The story of the little ell one norm and its friends
When
March 29, 2019 | 2:30 - 3:30 p.m.
Where
Campbell Hall 443
Speaker
Dr. Carmeliza Navasca
Abstract
The popularity of sparse ell one norm optimization problem was due to Emmanuel Candes and Terrence Tao via compressed sensing. I will start by introducing the little ell one norm and its minimization. Then, I will describe how and why these sparse optimization problems are useful in solving today’s challenging problems in data science and machine learning. Numerical examples in foreground and background separation in surveillance videos, matrix and tensor completion as well as deep neural network for image classification are included.
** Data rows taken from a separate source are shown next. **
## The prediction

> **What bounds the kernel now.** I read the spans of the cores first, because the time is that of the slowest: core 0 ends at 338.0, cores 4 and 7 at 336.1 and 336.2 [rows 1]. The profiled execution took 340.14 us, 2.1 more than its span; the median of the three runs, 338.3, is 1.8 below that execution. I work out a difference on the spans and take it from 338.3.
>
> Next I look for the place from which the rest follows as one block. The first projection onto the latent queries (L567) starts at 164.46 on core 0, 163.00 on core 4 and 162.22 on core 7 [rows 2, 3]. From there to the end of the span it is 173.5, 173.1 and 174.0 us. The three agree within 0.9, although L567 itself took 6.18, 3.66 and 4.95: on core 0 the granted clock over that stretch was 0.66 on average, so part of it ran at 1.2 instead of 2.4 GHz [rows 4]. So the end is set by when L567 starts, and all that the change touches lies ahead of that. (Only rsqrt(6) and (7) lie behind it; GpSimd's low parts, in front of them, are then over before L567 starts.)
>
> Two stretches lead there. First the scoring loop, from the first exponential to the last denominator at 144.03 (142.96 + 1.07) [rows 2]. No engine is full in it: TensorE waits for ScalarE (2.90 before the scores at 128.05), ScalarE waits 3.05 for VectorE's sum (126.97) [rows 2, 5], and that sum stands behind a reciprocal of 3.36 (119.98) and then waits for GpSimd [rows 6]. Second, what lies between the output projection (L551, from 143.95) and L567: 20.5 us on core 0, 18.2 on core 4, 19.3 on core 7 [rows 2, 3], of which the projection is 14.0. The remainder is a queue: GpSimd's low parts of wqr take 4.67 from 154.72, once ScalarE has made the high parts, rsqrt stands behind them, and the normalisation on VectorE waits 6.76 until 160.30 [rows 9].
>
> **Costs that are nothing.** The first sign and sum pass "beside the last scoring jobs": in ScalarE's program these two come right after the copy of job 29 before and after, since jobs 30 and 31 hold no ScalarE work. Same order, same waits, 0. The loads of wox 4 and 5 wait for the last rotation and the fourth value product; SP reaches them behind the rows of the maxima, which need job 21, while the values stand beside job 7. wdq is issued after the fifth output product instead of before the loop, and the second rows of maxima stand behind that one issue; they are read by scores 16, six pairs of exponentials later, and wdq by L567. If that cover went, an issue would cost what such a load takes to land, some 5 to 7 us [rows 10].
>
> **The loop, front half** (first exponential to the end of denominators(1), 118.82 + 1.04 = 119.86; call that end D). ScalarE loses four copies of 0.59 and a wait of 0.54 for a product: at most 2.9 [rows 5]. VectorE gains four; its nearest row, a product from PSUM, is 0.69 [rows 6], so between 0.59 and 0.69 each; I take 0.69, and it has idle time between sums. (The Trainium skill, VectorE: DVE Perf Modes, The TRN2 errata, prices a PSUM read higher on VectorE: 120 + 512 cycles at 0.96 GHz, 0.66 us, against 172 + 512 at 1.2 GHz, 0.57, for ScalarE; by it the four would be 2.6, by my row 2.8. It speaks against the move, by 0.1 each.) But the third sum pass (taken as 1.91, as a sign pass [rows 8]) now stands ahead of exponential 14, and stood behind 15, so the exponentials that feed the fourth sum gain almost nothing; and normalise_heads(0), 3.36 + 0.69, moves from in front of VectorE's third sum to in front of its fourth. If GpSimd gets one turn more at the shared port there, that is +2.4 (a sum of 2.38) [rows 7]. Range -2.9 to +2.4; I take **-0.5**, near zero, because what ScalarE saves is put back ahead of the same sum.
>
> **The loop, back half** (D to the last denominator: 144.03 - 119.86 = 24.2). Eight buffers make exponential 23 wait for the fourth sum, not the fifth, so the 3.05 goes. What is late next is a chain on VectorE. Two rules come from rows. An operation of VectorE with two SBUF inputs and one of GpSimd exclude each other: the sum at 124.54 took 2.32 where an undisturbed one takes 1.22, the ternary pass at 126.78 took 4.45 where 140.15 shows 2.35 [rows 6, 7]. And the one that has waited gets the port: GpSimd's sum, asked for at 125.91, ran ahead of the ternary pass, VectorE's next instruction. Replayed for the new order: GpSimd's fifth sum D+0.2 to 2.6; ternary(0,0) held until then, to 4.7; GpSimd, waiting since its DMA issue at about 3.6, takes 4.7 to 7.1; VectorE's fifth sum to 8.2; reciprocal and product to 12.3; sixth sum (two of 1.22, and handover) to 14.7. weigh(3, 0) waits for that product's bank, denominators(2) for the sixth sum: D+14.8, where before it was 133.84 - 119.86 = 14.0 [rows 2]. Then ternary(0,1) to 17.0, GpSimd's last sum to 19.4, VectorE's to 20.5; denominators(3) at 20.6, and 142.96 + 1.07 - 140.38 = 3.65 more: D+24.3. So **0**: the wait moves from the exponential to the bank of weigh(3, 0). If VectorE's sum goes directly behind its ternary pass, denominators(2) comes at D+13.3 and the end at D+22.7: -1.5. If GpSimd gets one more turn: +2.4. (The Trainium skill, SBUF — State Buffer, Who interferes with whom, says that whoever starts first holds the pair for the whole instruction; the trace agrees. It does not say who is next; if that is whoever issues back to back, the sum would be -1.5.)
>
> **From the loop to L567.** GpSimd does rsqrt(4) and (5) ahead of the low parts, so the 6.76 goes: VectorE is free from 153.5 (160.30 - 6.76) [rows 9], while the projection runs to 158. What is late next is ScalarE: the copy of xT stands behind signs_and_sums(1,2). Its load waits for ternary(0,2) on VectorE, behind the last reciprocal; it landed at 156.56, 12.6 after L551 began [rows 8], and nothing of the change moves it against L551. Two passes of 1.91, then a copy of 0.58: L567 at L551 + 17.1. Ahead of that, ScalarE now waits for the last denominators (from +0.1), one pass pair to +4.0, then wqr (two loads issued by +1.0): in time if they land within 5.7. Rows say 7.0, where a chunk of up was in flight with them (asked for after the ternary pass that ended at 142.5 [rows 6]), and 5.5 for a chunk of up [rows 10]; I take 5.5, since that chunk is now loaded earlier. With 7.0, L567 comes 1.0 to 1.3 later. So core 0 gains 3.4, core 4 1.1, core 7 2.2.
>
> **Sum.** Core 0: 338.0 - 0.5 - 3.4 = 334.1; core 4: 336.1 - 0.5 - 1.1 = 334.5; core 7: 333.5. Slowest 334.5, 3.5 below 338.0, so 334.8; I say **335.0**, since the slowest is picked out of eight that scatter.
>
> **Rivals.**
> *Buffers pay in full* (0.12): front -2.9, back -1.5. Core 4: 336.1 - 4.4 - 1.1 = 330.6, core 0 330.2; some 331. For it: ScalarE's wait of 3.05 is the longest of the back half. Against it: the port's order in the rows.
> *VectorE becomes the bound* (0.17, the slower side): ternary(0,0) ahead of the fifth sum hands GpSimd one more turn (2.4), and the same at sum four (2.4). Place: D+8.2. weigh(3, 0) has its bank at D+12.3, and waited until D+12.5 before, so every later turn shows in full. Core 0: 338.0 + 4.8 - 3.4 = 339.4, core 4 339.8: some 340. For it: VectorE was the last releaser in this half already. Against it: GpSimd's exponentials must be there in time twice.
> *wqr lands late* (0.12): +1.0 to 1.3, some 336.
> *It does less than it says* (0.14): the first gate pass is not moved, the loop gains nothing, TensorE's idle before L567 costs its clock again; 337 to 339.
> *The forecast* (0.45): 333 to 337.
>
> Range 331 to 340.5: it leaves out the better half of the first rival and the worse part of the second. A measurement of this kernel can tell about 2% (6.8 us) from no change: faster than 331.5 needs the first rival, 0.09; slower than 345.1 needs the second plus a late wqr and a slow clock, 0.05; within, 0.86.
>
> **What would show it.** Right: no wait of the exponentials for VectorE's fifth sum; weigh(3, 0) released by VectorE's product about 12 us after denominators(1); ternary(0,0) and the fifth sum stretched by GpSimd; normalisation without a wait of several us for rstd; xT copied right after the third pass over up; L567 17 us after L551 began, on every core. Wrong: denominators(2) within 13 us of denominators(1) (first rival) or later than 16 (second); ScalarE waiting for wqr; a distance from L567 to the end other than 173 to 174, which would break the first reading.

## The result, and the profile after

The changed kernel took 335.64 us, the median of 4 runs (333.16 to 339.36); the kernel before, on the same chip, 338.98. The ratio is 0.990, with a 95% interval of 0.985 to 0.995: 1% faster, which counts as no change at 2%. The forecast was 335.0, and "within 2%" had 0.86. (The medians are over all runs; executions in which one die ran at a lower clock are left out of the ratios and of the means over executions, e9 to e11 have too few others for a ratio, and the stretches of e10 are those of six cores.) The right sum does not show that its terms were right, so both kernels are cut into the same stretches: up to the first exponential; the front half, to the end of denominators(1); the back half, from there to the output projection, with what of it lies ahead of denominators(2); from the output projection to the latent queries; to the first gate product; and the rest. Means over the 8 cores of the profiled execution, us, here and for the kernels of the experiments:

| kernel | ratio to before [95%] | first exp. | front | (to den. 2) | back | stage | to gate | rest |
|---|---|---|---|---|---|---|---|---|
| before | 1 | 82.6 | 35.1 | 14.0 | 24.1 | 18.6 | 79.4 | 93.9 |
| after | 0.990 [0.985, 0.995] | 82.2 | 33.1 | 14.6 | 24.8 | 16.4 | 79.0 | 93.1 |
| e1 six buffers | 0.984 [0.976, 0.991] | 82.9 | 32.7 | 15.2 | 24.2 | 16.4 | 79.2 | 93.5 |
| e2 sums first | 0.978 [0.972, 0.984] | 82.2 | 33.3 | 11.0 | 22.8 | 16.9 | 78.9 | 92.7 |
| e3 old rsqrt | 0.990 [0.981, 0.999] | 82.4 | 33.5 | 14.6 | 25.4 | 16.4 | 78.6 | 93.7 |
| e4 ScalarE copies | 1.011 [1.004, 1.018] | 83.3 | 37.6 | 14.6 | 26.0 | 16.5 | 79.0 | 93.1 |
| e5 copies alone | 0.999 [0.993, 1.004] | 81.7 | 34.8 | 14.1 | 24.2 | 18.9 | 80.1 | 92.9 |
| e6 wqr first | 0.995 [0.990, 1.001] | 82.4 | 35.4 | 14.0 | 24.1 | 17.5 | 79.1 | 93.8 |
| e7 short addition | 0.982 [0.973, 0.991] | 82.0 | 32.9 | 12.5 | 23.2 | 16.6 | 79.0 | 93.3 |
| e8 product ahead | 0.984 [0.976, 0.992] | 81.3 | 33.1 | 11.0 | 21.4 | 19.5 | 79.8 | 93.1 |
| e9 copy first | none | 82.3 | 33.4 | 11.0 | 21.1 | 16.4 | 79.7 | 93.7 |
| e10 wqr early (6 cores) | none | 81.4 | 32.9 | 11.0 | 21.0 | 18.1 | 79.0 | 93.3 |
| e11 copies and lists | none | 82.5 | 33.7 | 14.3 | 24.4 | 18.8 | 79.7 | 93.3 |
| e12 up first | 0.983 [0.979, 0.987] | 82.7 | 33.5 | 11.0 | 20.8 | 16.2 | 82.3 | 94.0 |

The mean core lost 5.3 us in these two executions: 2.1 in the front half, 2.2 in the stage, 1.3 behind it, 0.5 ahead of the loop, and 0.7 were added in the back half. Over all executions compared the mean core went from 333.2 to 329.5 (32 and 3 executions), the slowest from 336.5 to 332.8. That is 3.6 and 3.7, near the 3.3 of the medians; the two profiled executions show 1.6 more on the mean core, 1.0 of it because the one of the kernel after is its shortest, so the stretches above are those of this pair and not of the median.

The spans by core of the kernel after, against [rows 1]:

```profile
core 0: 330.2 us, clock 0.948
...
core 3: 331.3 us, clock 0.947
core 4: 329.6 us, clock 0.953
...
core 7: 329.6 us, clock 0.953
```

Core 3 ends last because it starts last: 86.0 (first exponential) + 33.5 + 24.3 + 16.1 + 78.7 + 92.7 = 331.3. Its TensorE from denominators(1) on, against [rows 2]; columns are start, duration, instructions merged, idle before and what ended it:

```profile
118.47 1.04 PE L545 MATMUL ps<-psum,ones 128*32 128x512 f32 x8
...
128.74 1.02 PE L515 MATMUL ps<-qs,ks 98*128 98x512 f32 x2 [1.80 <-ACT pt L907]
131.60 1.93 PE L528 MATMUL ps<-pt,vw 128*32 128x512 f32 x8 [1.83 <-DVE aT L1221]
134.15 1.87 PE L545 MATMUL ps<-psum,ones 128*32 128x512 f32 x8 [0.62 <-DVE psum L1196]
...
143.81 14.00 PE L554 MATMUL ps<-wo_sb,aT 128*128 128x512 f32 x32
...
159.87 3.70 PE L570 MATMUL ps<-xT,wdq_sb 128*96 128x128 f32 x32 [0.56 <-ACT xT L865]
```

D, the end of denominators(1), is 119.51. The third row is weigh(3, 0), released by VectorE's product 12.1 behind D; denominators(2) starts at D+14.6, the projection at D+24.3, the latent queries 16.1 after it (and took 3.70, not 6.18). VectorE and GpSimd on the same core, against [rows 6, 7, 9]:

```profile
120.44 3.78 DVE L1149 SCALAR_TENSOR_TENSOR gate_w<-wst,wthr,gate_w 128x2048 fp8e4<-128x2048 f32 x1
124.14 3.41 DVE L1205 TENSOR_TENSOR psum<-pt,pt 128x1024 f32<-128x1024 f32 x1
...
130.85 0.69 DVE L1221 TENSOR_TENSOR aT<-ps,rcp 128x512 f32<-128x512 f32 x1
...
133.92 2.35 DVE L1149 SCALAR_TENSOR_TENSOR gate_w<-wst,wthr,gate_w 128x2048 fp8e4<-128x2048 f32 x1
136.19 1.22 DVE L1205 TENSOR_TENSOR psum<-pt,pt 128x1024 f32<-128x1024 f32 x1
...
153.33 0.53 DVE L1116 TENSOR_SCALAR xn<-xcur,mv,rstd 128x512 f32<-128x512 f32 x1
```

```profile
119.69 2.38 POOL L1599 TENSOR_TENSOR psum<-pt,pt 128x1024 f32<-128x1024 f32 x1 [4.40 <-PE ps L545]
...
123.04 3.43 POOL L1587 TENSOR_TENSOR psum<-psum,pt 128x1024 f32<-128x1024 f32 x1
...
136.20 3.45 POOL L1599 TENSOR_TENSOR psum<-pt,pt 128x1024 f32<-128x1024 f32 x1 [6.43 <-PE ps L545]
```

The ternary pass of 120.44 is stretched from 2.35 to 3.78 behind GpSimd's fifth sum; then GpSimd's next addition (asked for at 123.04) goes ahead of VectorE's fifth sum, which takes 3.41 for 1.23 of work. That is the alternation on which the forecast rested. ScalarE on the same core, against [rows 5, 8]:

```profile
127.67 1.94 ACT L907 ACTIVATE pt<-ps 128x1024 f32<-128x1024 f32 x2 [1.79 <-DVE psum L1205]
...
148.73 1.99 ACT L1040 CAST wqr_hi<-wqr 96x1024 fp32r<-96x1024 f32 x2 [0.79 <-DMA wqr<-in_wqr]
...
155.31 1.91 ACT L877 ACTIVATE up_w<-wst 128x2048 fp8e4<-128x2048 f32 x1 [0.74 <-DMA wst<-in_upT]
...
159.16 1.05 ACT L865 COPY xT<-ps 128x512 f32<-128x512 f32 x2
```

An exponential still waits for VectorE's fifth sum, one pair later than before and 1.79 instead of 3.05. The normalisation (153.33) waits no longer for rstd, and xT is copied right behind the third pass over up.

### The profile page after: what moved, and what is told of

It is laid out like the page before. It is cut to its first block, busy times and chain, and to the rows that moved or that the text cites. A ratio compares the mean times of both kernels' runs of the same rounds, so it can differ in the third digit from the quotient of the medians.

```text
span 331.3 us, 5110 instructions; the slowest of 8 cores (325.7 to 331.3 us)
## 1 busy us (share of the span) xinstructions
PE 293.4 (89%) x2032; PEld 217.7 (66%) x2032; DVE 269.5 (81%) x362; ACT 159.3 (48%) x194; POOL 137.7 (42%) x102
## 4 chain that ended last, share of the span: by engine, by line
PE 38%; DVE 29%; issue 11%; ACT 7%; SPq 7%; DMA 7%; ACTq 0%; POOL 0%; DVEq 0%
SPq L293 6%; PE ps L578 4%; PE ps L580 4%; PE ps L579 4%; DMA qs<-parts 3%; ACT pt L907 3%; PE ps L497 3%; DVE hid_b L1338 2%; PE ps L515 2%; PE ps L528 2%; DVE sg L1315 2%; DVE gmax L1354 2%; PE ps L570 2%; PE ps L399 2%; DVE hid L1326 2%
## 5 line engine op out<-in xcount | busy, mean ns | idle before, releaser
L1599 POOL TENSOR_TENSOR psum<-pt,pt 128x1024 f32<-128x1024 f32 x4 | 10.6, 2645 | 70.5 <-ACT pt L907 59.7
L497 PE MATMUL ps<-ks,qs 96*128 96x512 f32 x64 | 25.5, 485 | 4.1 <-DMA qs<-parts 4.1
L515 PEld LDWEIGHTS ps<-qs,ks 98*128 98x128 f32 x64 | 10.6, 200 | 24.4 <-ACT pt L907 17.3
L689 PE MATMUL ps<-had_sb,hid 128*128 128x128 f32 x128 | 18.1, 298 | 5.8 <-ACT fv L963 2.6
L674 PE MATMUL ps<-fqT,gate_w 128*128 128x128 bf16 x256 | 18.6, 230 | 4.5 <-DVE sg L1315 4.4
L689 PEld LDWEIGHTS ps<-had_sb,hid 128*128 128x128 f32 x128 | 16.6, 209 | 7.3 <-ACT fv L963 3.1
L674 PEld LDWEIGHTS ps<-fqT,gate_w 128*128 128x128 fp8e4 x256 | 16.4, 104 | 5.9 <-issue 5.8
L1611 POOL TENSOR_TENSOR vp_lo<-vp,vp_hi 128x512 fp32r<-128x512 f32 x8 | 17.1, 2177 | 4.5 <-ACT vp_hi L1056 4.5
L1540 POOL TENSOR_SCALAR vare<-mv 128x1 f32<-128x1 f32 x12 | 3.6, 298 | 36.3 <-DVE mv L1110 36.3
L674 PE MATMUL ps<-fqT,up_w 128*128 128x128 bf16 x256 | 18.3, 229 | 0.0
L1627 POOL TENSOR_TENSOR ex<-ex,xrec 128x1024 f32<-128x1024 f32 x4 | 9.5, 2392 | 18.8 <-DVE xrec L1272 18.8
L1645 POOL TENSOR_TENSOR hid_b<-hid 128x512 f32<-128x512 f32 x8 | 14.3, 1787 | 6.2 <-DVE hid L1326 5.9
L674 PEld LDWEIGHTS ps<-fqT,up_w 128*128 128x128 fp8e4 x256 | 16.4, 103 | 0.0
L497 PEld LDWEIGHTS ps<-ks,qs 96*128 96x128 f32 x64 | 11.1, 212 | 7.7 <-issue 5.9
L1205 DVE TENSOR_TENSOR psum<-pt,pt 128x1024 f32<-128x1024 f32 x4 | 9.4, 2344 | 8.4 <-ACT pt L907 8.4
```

In this talk, one can observe the interplay of (multi)linear algebra, optimization and numerical analysis with applications in computer science.
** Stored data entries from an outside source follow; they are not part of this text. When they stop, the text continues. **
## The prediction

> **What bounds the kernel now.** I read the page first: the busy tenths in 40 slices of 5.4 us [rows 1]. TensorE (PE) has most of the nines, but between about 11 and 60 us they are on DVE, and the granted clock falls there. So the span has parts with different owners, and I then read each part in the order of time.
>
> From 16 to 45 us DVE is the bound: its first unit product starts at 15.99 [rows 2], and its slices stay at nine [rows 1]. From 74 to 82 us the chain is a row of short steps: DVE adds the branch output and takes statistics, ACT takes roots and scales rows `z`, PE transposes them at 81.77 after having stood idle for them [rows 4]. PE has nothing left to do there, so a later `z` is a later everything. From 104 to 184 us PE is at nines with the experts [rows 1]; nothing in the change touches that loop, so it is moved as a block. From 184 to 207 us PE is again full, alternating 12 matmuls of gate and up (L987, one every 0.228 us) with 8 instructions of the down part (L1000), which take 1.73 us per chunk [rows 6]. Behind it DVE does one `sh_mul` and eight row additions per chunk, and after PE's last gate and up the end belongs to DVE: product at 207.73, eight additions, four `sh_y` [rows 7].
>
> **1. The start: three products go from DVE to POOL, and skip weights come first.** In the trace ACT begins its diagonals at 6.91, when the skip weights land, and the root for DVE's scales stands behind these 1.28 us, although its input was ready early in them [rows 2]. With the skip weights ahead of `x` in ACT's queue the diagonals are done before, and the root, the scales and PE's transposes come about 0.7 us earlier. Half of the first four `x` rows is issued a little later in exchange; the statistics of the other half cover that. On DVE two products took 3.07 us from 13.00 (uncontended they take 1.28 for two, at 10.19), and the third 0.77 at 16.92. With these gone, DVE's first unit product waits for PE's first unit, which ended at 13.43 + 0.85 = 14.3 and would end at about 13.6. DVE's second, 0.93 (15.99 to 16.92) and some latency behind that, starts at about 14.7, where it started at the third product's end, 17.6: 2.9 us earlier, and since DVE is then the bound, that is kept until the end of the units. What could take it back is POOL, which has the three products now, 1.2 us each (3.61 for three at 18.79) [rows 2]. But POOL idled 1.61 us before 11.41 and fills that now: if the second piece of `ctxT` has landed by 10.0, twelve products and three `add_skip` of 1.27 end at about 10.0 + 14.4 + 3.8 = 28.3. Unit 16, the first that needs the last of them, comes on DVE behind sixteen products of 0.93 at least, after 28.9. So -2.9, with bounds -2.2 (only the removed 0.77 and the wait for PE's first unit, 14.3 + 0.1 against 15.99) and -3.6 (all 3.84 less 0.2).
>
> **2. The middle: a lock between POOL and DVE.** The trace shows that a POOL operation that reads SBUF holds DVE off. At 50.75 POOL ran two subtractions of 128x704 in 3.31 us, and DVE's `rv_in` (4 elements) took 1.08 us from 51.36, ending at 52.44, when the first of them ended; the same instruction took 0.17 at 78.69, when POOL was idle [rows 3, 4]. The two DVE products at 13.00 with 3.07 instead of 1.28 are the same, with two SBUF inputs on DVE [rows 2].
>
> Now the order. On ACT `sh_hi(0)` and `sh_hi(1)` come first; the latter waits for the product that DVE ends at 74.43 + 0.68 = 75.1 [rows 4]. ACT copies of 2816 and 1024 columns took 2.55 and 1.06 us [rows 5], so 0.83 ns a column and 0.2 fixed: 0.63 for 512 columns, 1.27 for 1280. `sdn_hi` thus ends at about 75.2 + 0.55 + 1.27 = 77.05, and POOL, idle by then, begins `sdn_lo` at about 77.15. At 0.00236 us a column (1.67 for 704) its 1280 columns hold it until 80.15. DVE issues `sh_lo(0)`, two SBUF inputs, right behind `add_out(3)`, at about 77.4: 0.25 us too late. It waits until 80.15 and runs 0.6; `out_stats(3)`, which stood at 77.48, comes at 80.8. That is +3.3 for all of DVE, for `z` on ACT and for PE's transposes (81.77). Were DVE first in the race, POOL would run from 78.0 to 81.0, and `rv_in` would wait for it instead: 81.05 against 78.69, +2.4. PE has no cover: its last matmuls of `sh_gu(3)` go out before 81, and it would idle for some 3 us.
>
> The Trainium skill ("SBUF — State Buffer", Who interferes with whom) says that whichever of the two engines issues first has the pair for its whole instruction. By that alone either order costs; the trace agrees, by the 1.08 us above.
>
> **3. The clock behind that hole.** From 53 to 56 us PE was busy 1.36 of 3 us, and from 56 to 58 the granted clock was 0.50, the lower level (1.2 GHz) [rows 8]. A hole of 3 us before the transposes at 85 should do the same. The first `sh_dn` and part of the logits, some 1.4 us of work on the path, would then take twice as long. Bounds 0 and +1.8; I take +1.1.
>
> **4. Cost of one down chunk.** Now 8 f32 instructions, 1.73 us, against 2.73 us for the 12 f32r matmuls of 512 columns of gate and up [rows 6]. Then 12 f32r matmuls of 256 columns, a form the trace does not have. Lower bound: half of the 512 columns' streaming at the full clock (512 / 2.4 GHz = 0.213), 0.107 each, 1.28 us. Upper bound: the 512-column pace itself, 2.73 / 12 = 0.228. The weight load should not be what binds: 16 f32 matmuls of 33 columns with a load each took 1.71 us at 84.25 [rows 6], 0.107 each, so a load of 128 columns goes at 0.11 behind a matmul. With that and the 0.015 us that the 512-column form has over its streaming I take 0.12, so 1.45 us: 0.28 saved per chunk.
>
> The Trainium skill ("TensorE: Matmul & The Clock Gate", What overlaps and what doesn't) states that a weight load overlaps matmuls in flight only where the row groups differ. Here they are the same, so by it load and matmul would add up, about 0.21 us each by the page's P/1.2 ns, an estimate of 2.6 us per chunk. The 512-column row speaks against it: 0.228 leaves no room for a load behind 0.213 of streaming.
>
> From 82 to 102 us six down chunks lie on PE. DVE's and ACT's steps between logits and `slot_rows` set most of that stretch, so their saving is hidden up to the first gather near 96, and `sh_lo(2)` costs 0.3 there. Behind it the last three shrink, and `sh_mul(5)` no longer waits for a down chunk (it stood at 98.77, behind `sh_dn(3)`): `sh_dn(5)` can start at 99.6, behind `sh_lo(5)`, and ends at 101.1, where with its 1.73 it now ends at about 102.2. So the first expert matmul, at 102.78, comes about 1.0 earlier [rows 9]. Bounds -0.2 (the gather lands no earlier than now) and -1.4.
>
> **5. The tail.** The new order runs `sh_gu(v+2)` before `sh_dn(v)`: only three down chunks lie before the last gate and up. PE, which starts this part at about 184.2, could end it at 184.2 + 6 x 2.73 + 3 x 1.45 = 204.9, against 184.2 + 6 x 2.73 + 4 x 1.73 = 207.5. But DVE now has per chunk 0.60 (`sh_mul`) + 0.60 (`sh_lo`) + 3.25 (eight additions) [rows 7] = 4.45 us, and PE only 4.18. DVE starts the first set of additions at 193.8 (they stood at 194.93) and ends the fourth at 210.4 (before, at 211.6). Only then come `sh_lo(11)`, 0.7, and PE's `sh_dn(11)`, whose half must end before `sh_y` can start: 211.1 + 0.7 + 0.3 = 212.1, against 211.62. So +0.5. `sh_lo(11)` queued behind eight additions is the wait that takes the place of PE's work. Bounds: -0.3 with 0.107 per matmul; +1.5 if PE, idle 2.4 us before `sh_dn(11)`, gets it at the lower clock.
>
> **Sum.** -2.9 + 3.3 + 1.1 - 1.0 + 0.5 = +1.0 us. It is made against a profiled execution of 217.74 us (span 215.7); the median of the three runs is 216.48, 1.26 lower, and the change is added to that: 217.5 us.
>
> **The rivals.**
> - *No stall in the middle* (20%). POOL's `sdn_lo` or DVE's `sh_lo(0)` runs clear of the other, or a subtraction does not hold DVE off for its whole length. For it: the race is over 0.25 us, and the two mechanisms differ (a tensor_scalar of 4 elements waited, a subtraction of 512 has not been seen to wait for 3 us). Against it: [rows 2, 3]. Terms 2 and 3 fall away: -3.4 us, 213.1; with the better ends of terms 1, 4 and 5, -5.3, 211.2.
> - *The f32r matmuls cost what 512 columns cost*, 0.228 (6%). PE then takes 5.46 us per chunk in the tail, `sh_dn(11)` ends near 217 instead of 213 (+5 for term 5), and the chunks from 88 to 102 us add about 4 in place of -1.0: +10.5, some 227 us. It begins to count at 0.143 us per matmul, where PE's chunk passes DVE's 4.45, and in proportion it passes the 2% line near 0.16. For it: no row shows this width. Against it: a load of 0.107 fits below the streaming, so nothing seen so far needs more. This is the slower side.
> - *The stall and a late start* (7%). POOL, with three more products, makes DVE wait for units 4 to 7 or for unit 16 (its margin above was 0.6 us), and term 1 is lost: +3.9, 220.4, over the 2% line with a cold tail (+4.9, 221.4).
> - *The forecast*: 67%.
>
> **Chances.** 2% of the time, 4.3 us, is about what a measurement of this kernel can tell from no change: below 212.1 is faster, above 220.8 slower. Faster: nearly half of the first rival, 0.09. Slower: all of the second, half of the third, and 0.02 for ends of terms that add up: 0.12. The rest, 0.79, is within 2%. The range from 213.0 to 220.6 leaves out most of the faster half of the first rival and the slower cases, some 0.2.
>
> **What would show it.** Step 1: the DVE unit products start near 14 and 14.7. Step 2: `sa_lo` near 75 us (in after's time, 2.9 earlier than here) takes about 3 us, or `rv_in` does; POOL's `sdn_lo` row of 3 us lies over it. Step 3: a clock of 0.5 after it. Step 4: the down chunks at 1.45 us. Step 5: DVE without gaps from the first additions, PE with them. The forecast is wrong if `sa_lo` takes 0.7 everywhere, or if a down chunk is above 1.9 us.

This is joint work with Xiaofei Wang (former postdoc at UAB, now Prof at Normal University, China), Ramin Karim Goudarzi, Fatou Sanogo, Ali Fry (former Fast-Track) and Da Yan (CS Prof at UAB).
Probability bounds in classical and quantum statistical mechanics
When
March 22, 2019 | 2:30 - 3:30 p.m.
Where
Campbell Hall 443
Speaker
Dr. Shannon Star, UAB
Abstract
In the first half we will show that spectral gap bounds lead to concentration of measure bounds. Methods for the former were initiated by Lu and Yau, and further developed for quantum spin systems. This is joint with Michael Froehlich (UAB) a medical researcher pursuing a biostats PhD. In the second half of the talk, we will describe how probability bounds for the classical dimer model and six vertex model in 2d give bounds for quantum systems in 1d: general XY models, the XXZ model and the Hubbard model. This is joint work with Scott Williams (UAB) a former math major. The talk is accessible to students, and is particularly relevant to those interested in Markov chains.
Existence results for some classes of integrodifferential equations of Gurtin-Pipkin type
When
March 1, 2019 | 2:30 - 3:30 p.m.
Where
Campbell Hall 443
Speaker
Prof. Toka Diagana, The University of Alabama in Huntsville
Abstract
Integro-differential equations of Gurtin-Pipkin type play an important in studying various practical problems. In particular, they have been used to study the heat conduction in materials with memory, the sound propagation in viscoelastic media, or in homogenization problems in perforated media (Darcy’s Law).
To read the full abstract, view the PDF version.
Multiplicity One Conjecture in Min-max theory
When
February 18, 2019 | 2:30 - 3.30 p.m.
Where
Campbell Hall 443
Speaker
Dr. Xin Zhou, Institute for Advance Study (Princeton)/UC Santa Barbara
Abstract
I will present a recent proof of the Multiplicity One Conjecture in Min-max theory. This conjecture was raised by Marques and Neves as the key step to establish a Morse theory for the area functional. It says that in a closed manifold of dimension between 3 and 7 with a bumpy metric, the min-max minimal hypersurfaces associated with the volume spectrum introduced by Gromov, Guth, Marques-Neves are all two-sided and have multiplicity one. As direct corollaries, it implies the generalized Yau's conjecture for such manifolds with positive Ricci curvature, which says that there exist a sequence of minimal hypersurfaces with area tending to infinity, and the Weighted Morse Index Bound Conjecture by Marques and Neves. The talk will be for general audience.